/predicting-credit-risk-supervised-ml

A machine learning model that attempts to predict whether a loan will become high risk or not

Primary LanguageJupyter Notebook

Predicting Credit Risk with Supervised Machine Learning

             _._._                       _._._
            _|   |_                     _|   |_
            | ... |_._._._._._._._._._._| ... |
            | ||| |  o NATIONAL BANK o  | ||| |
            | """ |  """    """    """  | """ |
       ())  |[-|-]| [-|-]  [-|-]  [-|-] |[-|-]|  ())
      (())) |     |---------------------|     | (()))
     (())())| """ |  """    """    """  | """ |(())())
     (()))()|[-|-]|  :::   .-"-.   :::  |[-|-]|(()))()
     ()))(()|     | |~|~|  |_|_|  |~|~| |     |()))(()
        ||  |_____|_|_|_|__|_|_|__|_|_|_|_____|  ||
    ~ ~^^ @@@@@@@@@@@@@@/=======\@@@@@@@@@@@@@@ ^^~ ~
        ^~^~                                ~^~^

Tools, Languages, & Libraries Utilized
  • Python
  • Pandas
  • Pathlib
  • Sklearn - LogisticRegression, RandomForestClassifier
  • VS Code
  • Jupyter Notebook

  • A machine learning model that attempts to predict whether a loan from LendingClub will become high risk or not.

    Credit Risk Evaluator

    Which model will be better?
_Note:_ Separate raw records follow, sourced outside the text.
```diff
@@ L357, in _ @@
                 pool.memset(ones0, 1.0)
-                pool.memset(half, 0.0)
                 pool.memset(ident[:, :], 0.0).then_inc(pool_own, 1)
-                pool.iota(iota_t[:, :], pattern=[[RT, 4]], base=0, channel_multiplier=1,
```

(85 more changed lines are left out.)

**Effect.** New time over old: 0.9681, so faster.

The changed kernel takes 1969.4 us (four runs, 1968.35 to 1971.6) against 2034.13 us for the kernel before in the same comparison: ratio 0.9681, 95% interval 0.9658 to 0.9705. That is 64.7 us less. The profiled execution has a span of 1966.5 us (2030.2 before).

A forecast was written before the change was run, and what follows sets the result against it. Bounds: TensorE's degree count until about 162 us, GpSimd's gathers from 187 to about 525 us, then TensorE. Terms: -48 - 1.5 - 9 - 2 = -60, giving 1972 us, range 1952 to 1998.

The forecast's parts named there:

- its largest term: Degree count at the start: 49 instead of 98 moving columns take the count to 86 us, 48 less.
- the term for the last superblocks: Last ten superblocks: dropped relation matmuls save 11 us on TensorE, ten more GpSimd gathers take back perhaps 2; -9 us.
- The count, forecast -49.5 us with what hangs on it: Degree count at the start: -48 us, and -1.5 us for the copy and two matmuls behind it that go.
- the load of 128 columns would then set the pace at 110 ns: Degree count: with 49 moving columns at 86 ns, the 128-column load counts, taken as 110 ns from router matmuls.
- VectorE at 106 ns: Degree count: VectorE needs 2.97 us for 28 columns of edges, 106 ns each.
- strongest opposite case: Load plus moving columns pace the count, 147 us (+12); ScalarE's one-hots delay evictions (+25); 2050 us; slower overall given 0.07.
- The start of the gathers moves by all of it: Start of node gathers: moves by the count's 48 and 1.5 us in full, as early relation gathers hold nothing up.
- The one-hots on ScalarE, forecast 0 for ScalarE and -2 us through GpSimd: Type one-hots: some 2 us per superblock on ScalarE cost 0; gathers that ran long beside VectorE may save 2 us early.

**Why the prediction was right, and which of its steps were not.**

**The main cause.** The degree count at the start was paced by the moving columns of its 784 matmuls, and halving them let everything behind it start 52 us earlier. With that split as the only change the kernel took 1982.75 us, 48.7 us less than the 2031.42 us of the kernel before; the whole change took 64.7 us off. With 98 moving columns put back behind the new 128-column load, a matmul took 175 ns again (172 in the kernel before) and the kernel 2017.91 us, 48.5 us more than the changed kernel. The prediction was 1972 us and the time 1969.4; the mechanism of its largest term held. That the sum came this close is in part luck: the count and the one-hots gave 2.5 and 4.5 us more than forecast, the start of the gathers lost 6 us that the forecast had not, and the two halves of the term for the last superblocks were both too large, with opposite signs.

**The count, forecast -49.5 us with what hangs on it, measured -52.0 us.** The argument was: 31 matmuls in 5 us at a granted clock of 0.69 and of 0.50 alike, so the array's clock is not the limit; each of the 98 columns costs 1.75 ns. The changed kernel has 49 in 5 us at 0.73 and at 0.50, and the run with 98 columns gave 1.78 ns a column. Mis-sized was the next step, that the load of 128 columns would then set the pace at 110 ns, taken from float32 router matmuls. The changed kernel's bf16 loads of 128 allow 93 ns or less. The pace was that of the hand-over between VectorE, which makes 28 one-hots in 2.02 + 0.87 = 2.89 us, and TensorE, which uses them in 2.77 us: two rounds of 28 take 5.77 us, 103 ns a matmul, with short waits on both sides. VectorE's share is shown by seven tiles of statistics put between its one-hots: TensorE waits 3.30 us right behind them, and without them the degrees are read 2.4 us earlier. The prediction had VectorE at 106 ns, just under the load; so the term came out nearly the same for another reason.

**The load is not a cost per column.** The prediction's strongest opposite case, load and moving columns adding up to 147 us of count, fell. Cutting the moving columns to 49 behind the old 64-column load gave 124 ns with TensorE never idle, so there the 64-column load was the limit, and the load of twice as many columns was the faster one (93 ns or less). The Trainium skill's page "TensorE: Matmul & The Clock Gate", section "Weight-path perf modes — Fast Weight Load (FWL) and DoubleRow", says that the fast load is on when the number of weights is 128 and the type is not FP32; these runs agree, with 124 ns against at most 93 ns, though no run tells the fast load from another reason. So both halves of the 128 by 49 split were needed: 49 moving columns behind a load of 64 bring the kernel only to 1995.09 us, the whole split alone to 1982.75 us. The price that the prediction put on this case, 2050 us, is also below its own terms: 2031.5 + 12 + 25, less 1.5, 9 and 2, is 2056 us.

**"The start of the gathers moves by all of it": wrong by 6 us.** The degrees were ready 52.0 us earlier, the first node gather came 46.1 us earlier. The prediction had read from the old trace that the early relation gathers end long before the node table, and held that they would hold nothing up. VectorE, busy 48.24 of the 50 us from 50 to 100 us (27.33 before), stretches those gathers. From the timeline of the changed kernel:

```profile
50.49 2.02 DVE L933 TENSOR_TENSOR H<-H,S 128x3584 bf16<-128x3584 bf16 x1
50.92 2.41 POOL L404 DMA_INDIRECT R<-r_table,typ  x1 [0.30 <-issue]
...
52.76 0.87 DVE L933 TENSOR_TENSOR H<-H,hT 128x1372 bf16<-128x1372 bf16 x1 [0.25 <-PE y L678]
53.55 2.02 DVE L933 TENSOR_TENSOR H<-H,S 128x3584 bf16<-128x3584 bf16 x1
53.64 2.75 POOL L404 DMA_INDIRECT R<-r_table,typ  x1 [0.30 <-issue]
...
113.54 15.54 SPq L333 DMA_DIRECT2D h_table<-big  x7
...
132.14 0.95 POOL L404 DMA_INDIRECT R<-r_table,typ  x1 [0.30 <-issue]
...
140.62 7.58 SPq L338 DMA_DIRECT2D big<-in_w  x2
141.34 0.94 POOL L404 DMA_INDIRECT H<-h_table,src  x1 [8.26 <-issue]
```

LogisticRegression or RandomForestClassifier?

    Predictions:

    I predict that the RandomForestClassifier will be a better model due to the data set containing several columns of categorical data.

    Thoughts before scaling data

    Comparisons from unscaled data:

    The logistic regression model seems to be performing better on the unscaled data. The random forest classifier is performing poorly, possibly due to overfitting.

    Predictions for scaled data:

    I think the performance of the unscaled data is too poor in the random forest classifier to overcome the deficit of the logistical regression model. I predict both models will perform better after scaling.

    Results

    Comparisons from scaled data:

    It seems the prediction was incorrect due to random forest classifier actually performing worse after scaling. The logistic regression model performed significantly better after scaling.

    Results for scaled data:

    The logistic regression model seems to be the way to go meaning my prediction was incorrect. The data set could possibly use some more pre-processing to achieve better results.